Claire: (stepping into the room) I have spent a lot of time in rooms like this, only better designed. Most often Bauhaus, frequently artificially homey. But there was always a sink somewhere with a mirror. Growing up as I did, a therapist was as commonplace as a nanny. Money buys services to smooth over any disruption in day-to-day life. Well, as you may have guessed, I was depressed. I do not like that term. I was not depressed. I was not sad. I just did not want to deal with what I saw for what I saw was unreal. So I quietly withdrew. I tried to find where I was located in this body. What spot contained me. Maybe there was this tiny dot at the back of my head or submerged in an organ. This meant that I did not want to enter the social life that surrounded my parents. So off to some private and expensive clinic to induce any contribution to my class. No different than being a doctor or a lawyer. I did not like the role. I put up resistance. My parents paid for therapists. (she goes overt to the mirror) One day when I was 16 and in an office cum study, my confessor was called away. I walked over to the mirror. Not one like this, but a marvel of 16th-century baroque carving. I wanted to see myself to make sure I was present. You know what I saw? The head of a large black bird where I expected to see a face with which I was at least vaguely familiar. I liked that bird. I thought, examining the iridescent sheen of those feathers, that to be a bird would be something living, a living entity that knew what to do from minute to minute, going about each day doing. The eyes particularly were mirrors to nothing, just camera lens working. I liked those empty eyes. A momentary intrusion for the unconscious. A large black bird, a convenient symbol. But this experience seems to be common among my clan of misfits. A long line of young women staring into mirrors and out stares the head of a bird. Madness, too, lacks originality. In the meantime, I have to think, make plans, act out. Consciousness is highly overrated. It is what gets me into trouble. That quagmire of thought. But who can depend on the unconscious? By its nature, it is not dependable, another riddle to bore you.

Muchael: Let's leave this place. (they go back to the bridge and sit on the steps, facing the audience) You see that white jacket. At one time, before synthetics, they were actually starched. When I was about 8 years old I was visiting my grandmother who lived in New York City on the Upper East Side in what was once a Czechoslovakian neighborhood. She and my grandfather, who died before I was born, immigrated from a small village 50 miles outside Prague. She had an apartment on the second floor overlooking 73rd Street, an asylum she rarely left because she had a heart condition. One day she motioned to me and gave me some money to buy from the grocer in the next building something she had written on a slip of paper. I could not speak or read Czech, but I had limitless empathy. So I took the note and the money and went shopping. The elderly couple who owned the grocery did not understand what was beautifully inked on that slip of paper. So I took it to may aunt who lived on the ground floor. My grandmother wanted a box of starch. Every time, in the morning, before office hours, when I put on that white jacket I would think of that story. It helped me through a 40-year practice. It gave dimension to those sterile cells in which I gained my ability to fake care.

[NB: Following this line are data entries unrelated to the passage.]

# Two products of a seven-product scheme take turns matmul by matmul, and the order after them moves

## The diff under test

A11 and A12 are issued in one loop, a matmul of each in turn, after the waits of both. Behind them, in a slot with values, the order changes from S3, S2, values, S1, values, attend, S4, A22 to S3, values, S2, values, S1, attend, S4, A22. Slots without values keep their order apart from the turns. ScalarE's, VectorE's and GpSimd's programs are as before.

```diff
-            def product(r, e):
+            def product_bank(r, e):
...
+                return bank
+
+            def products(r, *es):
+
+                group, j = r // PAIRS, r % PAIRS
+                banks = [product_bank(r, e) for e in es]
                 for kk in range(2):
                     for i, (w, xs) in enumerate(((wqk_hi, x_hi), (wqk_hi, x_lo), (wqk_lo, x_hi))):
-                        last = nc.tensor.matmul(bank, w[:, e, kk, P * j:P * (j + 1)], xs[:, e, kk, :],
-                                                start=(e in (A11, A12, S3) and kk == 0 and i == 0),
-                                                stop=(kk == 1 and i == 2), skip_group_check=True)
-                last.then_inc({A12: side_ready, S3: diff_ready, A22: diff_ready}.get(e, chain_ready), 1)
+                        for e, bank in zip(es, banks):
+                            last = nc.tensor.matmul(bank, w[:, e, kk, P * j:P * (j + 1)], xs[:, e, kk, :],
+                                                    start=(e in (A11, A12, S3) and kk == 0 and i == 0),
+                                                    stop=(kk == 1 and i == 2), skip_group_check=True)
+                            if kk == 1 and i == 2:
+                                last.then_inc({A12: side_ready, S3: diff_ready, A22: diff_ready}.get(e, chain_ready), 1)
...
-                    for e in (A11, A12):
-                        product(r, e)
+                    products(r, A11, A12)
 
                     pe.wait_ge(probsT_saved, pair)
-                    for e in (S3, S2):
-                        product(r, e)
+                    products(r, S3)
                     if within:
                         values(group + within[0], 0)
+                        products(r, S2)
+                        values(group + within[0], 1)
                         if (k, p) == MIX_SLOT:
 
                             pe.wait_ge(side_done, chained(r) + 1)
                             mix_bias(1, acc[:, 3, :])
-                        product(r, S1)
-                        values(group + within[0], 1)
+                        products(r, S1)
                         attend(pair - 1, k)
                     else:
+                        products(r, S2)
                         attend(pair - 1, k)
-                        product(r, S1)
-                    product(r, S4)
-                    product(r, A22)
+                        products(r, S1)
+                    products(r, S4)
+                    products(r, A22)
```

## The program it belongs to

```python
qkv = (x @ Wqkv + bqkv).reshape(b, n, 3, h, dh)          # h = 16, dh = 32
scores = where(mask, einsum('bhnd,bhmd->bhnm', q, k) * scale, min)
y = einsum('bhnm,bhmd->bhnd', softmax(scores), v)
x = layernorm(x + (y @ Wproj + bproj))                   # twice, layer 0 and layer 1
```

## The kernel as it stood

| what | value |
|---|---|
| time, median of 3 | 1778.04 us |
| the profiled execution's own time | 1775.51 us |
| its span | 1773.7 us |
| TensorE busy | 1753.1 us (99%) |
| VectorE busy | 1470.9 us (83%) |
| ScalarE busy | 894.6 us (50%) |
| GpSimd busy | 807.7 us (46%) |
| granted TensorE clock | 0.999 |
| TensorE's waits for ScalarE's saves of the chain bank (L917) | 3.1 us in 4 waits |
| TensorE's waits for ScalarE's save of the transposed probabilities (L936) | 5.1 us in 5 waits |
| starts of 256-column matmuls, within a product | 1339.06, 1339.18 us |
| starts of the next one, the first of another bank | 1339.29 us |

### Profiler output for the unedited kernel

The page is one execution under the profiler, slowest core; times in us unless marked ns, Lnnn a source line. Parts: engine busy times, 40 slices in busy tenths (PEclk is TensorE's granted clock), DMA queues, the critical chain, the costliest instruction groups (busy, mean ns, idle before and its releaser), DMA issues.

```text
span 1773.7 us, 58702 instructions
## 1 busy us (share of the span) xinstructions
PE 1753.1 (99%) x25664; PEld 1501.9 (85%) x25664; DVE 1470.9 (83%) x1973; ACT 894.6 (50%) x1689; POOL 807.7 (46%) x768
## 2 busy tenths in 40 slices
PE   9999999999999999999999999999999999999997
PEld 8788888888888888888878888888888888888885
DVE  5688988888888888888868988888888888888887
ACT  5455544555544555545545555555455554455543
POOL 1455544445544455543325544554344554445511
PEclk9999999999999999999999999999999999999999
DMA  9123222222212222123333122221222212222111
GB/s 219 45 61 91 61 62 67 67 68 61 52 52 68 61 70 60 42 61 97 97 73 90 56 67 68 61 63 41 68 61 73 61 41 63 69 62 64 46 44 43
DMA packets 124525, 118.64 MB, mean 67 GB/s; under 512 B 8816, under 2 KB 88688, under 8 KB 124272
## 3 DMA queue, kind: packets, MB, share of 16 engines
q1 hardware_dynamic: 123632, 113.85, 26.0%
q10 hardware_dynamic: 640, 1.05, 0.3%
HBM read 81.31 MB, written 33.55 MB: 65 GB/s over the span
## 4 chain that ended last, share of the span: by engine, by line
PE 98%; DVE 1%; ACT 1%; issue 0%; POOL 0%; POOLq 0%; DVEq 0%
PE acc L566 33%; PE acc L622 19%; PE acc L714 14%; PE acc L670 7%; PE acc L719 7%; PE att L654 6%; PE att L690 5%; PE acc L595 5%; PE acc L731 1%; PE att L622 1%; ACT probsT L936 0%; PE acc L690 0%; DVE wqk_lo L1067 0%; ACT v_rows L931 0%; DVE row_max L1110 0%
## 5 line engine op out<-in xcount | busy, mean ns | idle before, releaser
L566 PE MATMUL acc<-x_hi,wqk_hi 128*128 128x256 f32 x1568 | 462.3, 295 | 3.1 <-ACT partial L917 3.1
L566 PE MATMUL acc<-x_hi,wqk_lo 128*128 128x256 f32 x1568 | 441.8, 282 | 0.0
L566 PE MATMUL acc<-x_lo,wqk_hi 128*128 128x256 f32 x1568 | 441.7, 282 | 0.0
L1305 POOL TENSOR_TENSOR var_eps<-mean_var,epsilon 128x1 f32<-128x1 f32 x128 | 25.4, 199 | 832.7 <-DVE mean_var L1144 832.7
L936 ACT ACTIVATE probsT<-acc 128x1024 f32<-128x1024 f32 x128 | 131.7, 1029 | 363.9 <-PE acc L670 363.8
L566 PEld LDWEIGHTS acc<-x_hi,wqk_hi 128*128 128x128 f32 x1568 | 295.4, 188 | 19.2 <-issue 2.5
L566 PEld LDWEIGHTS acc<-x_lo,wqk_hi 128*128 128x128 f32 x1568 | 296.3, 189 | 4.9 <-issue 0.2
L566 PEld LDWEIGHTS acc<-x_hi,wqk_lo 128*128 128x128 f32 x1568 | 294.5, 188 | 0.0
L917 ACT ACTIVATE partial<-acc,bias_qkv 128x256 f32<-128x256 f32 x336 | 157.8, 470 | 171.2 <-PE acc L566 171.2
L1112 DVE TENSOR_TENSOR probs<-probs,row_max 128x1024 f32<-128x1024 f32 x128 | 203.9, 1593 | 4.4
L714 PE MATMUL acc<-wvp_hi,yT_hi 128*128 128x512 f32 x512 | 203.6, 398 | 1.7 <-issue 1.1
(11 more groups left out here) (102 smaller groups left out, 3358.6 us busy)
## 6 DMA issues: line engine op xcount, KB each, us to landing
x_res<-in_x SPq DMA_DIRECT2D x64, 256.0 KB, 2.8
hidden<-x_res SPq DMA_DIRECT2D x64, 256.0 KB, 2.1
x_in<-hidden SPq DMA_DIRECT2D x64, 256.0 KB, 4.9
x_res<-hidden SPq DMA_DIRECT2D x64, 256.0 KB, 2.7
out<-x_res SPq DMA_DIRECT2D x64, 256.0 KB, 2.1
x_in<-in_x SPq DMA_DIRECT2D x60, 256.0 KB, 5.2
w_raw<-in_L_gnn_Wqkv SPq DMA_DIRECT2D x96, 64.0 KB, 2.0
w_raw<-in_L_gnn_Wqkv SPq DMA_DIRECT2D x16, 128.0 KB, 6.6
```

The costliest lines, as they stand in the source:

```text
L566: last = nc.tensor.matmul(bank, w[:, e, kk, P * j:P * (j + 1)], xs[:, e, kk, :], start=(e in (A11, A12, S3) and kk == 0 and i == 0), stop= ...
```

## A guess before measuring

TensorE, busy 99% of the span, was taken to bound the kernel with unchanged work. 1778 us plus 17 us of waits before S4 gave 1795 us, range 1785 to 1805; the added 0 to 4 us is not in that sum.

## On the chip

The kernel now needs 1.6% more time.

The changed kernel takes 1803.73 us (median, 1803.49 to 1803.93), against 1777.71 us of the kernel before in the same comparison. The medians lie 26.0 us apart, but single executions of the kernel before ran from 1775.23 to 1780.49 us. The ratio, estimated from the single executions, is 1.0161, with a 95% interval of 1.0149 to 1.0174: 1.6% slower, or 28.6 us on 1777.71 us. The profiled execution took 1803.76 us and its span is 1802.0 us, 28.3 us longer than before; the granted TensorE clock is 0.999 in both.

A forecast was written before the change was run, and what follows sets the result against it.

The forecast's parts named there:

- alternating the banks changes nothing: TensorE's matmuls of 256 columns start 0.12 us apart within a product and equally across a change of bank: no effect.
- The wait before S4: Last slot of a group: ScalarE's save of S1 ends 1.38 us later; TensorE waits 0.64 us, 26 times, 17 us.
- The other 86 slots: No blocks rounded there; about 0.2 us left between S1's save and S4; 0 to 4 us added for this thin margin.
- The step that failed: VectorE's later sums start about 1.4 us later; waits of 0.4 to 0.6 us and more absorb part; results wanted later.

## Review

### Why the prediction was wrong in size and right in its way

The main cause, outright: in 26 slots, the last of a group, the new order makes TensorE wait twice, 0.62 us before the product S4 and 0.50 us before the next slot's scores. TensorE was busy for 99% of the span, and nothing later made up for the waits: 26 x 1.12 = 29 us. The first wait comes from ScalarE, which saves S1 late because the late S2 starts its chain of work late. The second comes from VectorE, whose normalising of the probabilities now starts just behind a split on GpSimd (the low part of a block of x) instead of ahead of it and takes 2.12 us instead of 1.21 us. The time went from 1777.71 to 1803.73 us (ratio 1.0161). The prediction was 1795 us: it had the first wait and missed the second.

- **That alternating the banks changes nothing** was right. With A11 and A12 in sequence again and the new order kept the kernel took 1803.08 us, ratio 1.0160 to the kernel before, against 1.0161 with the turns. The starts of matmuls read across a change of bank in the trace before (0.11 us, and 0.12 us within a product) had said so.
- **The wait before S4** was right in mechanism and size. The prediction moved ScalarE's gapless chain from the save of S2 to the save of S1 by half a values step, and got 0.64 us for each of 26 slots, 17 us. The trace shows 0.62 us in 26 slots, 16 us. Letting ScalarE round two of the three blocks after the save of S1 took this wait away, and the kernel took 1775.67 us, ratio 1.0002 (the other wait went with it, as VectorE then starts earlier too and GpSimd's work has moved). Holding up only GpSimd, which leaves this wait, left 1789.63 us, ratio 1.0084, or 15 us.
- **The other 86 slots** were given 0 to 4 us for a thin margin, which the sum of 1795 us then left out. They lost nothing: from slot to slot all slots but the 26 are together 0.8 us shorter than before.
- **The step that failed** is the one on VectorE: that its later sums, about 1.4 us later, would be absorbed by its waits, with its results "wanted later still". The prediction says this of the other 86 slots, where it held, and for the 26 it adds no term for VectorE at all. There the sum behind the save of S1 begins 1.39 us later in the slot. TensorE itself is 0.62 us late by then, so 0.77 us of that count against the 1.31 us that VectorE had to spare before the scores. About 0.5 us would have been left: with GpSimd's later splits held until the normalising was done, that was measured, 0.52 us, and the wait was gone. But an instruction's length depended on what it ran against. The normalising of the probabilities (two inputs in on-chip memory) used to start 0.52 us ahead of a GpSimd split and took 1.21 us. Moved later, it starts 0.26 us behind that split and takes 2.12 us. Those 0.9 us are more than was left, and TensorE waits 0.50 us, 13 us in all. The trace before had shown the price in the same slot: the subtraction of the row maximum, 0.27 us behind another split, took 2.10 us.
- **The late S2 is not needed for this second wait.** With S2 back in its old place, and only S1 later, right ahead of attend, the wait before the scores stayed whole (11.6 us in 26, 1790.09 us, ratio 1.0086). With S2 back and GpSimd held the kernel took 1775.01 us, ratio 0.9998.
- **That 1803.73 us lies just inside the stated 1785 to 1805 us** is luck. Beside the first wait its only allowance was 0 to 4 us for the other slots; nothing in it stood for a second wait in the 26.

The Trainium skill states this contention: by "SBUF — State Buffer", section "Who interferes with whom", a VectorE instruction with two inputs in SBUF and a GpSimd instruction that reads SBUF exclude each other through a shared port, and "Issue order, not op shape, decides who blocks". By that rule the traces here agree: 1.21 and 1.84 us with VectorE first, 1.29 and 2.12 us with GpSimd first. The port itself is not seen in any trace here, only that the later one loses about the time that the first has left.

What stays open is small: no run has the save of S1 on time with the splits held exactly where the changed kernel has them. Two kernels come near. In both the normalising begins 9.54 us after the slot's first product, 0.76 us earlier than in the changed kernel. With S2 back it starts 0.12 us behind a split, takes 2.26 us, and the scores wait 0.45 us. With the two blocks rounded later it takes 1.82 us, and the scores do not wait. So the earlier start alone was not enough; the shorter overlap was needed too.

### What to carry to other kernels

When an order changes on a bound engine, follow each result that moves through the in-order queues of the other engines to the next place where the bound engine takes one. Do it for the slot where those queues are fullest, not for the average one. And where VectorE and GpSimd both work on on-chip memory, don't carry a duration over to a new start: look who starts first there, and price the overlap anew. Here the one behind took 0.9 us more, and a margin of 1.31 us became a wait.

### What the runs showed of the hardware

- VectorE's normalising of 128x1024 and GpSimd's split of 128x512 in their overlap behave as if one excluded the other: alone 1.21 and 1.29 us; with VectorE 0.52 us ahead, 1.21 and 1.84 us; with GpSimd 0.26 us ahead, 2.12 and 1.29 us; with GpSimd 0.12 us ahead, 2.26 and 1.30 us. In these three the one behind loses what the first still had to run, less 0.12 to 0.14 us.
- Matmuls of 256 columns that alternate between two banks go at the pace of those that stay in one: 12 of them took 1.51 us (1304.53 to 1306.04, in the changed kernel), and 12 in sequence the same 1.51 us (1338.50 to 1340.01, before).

Claire: I have a photograph of me and my grandmother that I keep on my nightstand. She was a large woman. In the photo she is wrapped in sable. She is holding my hand and we are walking through her stables on Long Island; stables that no longer exist. But I was very happy. I keep the photo as a reminder that once I was very happy.

Michael: Only once. What about your professor husband? Weren't there times of bliss?

Claire: Not bliss. Caring. Caring, certainly. Or perhaps a small love, like a perpetual spark incapable of setting anything on fire. But something important, something like consistency, nothing as strong as stability. I met him in grad school. We were taking the same seminar. He is from the South, but not really Southern. He walked me home after class one evening. He has this one quality that I call the love-the-one-you’re-with syndrome. He focuses his attention on you, appears vulnerable but not pathetic, supportive but not controlling, conveniently flexible. I could not resist. It is like living with a character in a novel you have read. You know the beginning, the middle, the end. No real surprises. He is very compassionate, very present, and also a little boring. Somewhat intelligent. Only a little strange at times. Sometimes the other love-the-one-you’re-with enters, but not unannounced and predictably attractive, an equally boring young man as you have heard. So I am not disturbed and I set boundaries and he acquiesces and we go on. A few hours pass, a day goes by. We are in a perpetual game somewhere on a beach, tossing a large light ball back and forth over a shadowy net. I sometimes call time out. I tire of the game. That is what we crazy people do. For I am crazy, only moderately so. Even our simple game can become disturbingly artificial and then I am swept up by a large wave and I am a swimmer receding like the tide, struggling to return to the shore. The craziness, I don't remember. I am told that during those periods I am not very happy. I don't remember. I think of each episode as a black splotch on an abstract canvas. A brushful of very dark paint thrown on a white surface, spreading where it will. But even that splotch is confined. It ends somewhere. I come back. I crawl onshore. It is not an empty life. I do a lot of volunteer work. Give away money. Sit on boards. I study dance, from time to time write a publishable article, attend cooking classes here and abroad, even have hand sewn a quilt. Then there is that long line of therapists. Most often men, an occasional woman for the sake of variety. My efforts to fill the day, unlike those irregular but distinct black splotches, are pretty regular. I suspect that I am a bore. That is where money is handy. With piles of it, you do not care what the world thinks. Money insulates, protects. Too bad it cannot cure the troubled soul or brain or heart or whatever plagues me.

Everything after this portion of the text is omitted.